Mortgage Applications Decrease in April 14th MBA Weekly Survey
Mortgage applications decreased 3.7 percent from one week earlier, according to data from the Mortgage Bankers Association’s (MBA) Weekly Mortgage Applications Survey for the week ending April 9, 2021.
The Market Composite Index, a measure of mortgage loan application volume, decreased 3.7 percent on a seasonally adjusted basis from one week earlier. On an unadjusted basis, the Index decreased 3 percent compared with the previous week. The Refinance Index decreased 5 percent from the previous week and was 31 percent lower than the same week one year ago. The seasonally adjusted Purchase Index decreased 1 percent from one week earlier. The unadjusted Purchase Index decreased 1 percent compared with the previous week and was 51 percent higher than the same week one year ago.
“Purchase and refinance applications declined, with most of the pullback coming earlier in the week when rates were higher.

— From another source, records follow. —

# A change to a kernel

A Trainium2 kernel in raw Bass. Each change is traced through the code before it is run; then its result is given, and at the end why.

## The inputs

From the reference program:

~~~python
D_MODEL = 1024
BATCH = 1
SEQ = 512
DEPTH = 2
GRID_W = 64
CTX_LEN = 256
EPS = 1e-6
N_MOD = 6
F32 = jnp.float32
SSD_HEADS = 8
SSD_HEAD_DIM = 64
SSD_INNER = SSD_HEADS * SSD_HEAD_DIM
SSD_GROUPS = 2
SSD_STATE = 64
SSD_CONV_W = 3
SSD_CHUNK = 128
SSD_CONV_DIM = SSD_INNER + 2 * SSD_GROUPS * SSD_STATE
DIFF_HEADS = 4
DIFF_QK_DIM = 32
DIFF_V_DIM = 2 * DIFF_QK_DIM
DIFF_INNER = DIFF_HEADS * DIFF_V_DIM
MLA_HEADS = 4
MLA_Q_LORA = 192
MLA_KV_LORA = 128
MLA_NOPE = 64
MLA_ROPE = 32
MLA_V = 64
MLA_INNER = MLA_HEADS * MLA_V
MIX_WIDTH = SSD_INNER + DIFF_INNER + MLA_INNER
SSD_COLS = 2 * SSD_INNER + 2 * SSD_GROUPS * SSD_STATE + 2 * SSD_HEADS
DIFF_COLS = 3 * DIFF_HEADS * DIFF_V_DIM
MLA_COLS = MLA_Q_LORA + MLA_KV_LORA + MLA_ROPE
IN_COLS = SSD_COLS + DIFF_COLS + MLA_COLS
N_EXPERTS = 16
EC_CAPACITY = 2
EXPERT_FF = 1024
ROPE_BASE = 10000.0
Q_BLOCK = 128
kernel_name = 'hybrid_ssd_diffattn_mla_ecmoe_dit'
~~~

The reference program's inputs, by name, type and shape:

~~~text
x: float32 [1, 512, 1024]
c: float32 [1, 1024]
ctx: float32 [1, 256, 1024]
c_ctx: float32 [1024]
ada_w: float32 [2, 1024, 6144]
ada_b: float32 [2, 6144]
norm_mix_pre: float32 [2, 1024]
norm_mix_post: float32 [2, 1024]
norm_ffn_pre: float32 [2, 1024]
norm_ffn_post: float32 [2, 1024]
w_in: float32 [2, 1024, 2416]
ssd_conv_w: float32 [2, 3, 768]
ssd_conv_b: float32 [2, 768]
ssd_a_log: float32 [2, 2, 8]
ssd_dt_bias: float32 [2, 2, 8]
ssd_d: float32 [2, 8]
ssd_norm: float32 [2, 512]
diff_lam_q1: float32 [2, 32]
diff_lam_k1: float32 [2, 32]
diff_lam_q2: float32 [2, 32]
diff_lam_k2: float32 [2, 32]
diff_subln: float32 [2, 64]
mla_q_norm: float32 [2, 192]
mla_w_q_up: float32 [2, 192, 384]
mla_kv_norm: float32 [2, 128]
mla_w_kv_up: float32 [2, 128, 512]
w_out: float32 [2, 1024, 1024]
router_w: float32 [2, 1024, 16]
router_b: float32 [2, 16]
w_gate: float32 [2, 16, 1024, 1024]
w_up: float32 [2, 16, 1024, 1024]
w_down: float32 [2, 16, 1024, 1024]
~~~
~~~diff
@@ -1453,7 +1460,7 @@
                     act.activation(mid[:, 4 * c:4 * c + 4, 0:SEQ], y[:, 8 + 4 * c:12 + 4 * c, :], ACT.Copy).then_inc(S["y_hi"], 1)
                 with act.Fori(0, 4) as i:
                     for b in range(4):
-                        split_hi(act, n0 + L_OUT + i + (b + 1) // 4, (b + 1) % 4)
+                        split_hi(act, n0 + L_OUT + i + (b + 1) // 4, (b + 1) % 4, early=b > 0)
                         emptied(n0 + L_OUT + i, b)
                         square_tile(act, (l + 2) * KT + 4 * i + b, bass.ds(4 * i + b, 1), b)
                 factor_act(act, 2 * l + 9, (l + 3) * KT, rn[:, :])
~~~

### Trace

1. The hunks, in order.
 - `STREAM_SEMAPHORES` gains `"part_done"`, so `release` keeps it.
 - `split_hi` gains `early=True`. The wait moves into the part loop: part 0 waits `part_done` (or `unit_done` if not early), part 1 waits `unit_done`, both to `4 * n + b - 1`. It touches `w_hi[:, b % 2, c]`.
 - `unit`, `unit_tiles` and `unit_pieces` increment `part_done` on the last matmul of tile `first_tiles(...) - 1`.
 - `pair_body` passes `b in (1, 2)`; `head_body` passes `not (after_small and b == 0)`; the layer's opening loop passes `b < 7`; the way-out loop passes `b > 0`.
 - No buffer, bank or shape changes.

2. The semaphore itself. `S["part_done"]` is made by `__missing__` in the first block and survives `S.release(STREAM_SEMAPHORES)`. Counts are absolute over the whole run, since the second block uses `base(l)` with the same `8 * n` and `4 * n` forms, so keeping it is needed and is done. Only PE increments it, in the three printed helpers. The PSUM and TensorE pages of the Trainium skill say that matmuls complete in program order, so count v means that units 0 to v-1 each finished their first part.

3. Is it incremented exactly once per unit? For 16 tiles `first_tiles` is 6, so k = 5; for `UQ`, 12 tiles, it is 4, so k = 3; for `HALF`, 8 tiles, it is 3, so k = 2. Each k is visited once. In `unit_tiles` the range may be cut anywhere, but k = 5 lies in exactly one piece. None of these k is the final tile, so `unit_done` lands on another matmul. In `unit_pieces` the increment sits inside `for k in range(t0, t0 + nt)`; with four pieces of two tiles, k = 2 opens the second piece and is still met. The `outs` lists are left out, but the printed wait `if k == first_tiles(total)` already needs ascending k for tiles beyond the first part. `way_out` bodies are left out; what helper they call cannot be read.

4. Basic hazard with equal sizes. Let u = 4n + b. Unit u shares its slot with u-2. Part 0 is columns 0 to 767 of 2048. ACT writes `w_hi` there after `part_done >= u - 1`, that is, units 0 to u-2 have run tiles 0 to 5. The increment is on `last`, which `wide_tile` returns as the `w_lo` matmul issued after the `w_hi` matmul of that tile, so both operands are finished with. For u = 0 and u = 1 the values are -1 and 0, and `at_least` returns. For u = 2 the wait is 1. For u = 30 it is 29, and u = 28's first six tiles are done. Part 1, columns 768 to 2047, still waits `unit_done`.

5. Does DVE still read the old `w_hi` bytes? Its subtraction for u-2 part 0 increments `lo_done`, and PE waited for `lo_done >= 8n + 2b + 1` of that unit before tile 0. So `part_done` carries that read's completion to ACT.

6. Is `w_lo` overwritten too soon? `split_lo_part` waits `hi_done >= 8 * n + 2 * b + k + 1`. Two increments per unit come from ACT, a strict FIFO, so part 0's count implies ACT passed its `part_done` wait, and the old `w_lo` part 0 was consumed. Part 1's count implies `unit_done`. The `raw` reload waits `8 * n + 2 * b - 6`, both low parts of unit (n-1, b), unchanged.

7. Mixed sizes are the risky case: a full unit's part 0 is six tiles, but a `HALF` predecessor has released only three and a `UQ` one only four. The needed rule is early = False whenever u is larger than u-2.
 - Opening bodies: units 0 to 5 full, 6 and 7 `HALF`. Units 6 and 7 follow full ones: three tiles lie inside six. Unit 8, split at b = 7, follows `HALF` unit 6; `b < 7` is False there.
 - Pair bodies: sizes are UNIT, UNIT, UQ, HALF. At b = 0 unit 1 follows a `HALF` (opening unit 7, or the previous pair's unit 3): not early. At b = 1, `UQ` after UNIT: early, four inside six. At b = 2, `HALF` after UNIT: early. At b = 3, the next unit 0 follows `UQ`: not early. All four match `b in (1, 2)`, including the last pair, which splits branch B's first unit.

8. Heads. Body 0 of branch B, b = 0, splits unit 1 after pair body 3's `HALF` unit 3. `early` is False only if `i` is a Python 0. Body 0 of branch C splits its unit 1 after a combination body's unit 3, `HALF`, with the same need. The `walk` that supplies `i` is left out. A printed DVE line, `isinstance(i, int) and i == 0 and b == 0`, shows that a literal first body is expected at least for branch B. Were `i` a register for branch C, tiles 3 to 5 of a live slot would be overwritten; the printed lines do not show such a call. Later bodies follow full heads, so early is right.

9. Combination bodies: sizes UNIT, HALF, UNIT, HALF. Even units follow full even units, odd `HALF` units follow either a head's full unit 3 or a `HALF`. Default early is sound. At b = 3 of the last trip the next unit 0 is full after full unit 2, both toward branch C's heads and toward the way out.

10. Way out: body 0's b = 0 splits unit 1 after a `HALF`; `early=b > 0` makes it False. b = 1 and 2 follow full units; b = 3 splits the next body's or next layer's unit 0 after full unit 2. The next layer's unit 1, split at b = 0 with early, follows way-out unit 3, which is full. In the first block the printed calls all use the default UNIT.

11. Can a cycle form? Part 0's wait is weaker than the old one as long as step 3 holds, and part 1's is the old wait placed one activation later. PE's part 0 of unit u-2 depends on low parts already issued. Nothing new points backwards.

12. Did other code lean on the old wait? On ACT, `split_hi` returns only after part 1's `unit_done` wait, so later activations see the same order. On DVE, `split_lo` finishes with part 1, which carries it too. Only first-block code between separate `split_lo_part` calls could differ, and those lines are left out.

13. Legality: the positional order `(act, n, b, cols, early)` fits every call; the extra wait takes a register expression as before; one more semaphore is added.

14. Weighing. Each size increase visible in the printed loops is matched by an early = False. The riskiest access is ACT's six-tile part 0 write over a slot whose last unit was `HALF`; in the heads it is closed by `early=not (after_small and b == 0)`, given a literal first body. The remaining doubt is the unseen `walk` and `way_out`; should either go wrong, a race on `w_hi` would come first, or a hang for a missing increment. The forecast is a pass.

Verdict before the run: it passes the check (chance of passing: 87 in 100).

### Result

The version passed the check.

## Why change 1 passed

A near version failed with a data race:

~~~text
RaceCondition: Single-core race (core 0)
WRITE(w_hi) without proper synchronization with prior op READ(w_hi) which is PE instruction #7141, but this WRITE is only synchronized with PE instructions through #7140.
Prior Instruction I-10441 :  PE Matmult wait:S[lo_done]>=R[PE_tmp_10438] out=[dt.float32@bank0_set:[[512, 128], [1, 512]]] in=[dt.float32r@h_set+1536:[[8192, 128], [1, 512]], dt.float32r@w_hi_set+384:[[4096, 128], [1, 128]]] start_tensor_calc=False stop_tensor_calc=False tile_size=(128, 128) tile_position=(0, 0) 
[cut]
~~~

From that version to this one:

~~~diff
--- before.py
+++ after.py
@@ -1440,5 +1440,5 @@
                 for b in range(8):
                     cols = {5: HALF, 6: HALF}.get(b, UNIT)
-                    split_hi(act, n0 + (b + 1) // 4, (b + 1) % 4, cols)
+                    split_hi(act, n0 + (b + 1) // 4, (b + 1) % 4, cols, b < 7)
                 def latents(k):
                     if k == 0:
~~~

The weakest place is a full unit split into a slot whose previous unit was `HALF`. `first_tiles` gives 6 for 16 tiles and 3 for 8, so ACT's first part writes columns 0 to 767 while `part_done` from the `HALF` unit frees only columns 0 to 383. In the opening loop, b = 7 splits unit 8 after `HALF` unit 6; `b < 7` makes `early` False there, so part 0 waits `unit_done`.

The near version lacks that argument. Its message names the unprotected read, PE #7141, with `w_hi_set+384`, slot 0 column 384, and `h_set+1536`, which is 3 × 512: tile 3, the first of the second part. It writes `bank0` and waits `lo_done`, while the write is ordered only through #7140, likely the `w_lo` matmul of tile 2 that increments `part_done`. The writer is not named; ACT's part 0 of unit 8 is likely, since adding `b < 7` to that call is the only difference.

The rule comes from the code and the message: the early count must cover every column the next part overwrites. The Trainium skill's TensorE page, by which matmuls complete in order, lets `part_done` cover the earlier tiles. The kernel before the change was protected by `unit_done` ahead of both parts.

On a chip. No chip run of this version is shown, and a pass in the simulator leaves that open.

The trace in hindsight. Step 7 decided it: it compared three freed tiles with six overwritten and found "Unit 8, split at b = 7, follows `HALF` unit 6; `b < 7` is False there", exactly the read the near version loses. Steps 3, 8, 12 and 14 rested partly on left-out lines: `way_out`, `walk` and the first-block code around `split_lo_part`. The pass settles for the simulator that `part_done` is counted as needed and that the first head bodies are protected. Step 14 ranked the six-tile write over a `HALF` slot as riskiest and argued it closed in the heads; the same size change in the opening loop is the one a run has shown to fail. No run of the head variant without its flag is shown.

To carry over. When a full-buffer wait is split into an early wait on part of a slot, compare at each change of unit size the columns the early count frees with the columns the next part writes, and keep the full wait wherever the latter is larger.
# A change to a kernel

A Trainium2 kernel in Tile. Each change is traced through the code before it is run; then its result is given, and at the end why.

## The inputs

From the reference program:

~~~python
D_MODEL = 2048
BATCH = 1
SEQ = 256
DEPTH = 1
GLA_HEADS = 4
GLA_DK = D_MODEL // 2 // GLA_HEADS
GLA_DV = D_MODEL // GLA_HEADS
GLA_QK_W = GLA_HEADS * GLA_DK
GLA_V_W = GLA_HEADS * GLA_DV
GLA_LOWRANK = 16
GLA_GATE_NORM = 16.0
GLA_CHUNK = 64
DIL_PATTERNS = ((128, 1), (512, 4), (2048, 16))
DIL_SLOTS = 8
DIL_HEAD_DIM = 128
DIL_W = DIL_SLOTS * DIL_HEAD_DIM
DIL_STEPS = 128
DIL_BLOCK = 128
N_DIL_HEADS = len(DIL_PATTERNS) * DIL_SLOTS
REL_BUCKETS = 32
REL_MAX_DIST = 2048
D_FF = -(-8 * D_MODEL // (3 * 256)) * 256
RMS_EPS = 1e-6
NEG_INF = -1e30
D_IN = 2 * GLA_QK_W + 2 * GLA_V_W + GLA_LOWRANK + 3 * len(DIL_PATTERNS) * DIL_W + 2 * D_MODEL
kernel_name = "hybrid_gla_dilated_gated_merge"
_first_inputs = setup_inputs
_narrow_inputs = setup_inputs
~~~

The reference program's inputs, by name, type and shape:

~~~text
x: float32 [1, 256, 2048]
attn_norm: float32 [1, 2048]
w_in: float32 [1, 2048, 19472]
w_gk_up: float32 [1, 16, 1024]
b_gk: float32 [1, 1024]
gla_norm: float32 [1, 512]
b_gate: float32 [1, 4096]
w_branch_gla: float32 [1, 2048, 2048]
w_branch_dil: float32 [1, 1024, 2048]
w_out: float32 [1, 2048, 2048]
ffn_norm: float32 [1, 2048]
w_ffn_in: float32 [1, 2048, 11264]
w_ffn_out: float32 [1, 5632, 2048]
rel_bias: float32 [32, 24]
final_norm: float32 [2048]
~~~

Treasury yields started last week high – close to the prior week’s level at over 1.7 percent – before decreasing 6 basis points,” said Joel Kan, MBA’s Associate Vice President of Economic and Industry Forecasting. “Refinance activity has now decreased for nine of the past 10 weeks, as rates have gone from 2.92 percent to 3.27 percent over the same period. Last week’s index level was the lowest in over a year, as mortgage rates continue to trend higher. Many borrowers have either already refinanced at lower rates or are unwilling – or unable – to refinance at current rates.”
Added Kan, “The third straight week of declining purchase activity is a sign that rising home prices and tight supply are constraining home sales – especially in the lower price tiers. Purchase applications were still above last year’s pandemic-impacted low point, but fell behind the level of activity seen the same week in 2019.”
The refinance share of mortgage activity decreased to 59.2 percent of total applications from 60.3 percent the previous week. The adjustable-rate mortgage (ARM) share of activity decreased to 3.6 percent of total applications.
The FHA share of total applications increased to 10.8 percent from 10.2 percent the week prior. The VA share of total applications decreased to 12.1 percent from 13.8 percent the week prior. The USDA share of total applications decreased to 0.4 percent from 0.5 percent the week prior.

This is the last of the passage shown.